Por Redacción | Ciudad de México.
Ariadna Montiel asumió la dirigencia nacional de Morena con un mensaje centrado en el combate a la corrupción y el fortalecimiento de los perfiles que competirán en el proceso electoral de 2027.
Durante su primer discurso ante el Congreso Nacional del partido, la nueva líder fue enfática al señalar que no se permitirá la participación de aspirantes con antecedentes cuestionables, al establecer como condición una “trayectoria impecable” para quienes busquen una candidatura.

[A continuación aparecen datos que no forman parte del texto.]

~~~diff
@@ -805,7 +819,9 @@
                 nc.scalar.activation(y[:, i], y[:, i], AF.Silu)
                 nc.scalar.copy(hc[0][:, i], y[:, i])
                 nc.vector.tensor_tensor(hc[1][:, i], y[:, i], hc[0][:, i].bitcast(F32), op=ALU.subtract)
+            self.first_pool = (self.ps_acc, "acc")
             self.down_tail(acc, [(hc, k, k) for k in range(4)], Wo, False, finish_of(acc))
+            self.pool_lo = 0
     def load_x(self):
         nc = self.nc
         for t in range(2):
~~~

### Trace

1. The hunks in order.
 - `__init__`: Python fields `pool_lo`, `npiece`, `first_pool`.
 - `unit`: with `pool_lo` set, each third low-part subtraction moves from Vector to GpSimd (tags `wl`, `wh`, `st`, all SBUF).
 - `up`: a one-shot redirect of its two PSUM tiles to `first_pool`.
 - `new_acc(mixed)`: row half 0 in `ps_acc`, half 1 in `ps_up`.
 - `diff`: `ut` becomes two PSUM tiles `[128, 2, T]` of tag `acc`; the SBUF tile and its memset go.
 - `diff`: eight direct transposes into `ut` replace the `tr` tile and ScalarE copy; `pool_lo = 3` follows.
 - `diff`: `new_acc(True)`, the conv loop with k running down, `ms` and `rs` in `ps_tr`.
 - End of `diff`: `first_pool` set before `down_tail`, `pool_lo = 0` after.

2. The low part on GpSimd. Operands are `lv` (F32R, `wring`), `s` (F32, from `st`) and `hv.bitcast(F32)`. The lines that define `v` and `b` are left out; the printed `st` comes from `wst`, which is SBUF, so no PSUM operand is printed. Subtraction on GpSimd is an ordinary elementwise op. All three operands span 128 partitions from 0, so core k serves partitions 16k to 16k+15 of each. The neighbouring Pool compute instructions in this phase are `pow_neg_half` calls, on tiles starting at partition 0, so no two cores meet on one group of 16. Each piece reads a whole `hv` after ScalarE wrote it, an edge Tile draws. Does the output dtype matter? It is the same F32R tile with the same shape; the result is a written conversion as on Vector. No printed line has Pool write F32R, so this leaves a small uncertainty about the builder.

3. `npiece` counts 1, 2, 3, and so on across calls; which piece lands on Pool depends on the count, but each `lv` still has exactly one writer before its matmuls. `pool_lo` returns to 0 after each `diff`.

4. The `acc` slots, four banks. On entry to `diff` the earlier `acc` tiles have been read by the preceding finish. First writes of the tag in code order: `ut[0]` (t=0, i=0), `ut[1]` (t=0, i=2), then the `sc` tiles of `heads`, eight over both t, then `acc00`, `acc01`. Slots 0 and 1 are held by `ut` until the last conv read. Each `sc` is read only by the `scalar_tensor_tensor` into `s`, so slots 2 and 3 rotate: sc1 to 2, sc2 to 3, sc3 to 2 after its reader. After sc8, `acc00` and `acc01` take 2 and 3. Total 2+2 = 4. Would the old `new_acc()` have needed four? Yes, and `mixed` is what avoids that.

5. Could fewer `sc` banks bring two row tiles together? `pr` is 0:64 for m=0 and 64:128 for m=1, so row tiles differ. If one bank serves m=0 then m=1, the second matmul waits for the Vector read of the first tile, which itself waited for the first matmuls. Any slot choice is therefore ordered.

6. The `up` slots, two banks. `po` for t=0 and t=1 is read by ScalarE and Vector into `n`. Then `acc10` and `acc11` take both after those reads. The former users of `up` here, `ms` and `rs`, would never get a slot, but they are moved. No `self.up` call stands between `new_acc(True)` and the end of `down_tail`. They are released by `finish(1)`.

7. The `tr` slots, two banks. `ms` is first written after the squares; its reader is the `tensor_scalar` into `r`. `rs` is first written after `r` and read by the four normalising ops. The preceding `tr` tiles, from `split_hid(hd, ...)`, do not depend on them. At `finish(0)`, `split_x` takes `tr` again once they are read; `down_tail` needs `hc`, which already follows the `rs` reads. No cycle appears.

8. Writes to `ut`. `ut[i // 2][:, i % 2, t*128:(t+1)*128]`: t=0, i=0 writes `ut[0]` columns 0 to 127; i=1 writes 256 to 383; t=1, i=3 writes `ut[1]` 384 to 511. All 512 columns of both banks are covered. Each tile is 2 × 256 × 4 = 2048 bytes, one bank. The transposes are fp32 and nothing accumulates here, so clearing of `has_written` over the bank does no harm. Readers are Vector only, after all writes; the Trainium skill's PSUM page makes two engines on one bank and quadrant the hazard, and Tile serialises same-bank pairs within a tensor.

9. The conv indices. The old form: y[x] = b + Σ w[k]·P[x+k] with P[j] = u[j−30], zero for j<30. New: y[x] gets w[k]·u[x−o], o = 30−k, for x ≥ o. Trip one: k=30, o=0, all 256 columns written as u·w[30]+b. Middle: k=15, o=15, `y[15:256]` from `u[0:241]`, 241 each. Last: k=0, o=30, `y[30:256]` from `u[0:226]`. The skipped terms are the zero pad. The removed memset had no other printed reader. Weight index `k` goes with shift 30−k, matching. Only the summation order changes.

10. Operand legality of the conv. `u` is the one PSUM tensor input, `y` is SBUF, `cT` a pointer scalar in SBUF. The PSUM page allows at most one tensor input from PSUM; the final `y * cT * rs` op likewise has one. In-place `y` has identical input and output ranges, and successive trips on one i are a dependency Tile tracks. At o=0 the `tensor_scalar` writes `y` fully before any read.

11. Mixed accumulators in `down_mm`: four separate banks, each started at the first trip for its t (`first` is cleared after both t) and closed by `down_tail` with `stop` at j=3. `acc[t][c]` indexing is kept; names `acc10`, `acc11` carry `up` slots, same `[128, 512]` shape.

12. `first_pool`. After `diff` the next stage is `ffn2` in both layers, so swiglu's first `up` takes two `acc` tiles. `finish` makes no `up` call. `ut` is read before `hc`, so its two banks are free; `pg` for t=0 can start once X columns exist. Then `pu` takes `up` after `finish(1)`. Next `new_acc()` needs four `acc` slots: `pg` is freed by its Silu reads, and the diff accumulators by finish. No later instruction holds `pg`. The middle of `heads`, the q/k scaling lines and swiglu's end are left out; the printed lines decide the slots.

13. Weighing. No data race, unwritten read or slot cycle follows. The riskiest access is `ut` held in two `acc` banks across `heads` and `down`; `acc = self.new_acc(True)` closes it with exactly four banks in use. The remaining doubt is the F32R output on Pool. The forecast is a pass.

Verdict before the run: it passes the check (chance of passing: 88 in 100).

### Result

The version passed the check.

Montiel fue elegida por unanimidad para relevar a Luisa María Alcalde, en un proceso interno que reunió a más de mil 800 congresistas, consolidando un relevo en la estructura del partido en un momento clave rumbo a los próximos comicios.
En su posicionamiento, hizo un llamado a la militancia para identificar y denunciar prácticas indebidas dentro de gobiernos emanados de Morena, subrayando que la nueva dirigencia no tolerará actos de corrupción.
Asimismo, advirtió que incluso quienes resulten favorecidos en procesos internos podrían quedar fuera si existen elementos que cuestionen su integridad, marcando un criterio más estricto en la selección de candidatos.
En el plano político, la dirigente también abordó el contexto nacional e internacional, al señalar que el movimiento enfrenta presiones externas, particularmente en temas relacionados con la soberanía, en alusión a señalamientos provenientes de Estados Unidos.
En este sentido, defendió la unidad interna del partido y llamó a respaldar a la presidenta Claudia Sheinbaum, destacando la importancia de mantener cohesión frente a lo que calificó como una ofensiva política.
El inicio de esta nueva dirigencia se da en un escenario donde Morena busca consolidar su estructura y definir estrategias de cara a 2027, con un discurso que combina control interno, narrativa política y proyección electoral.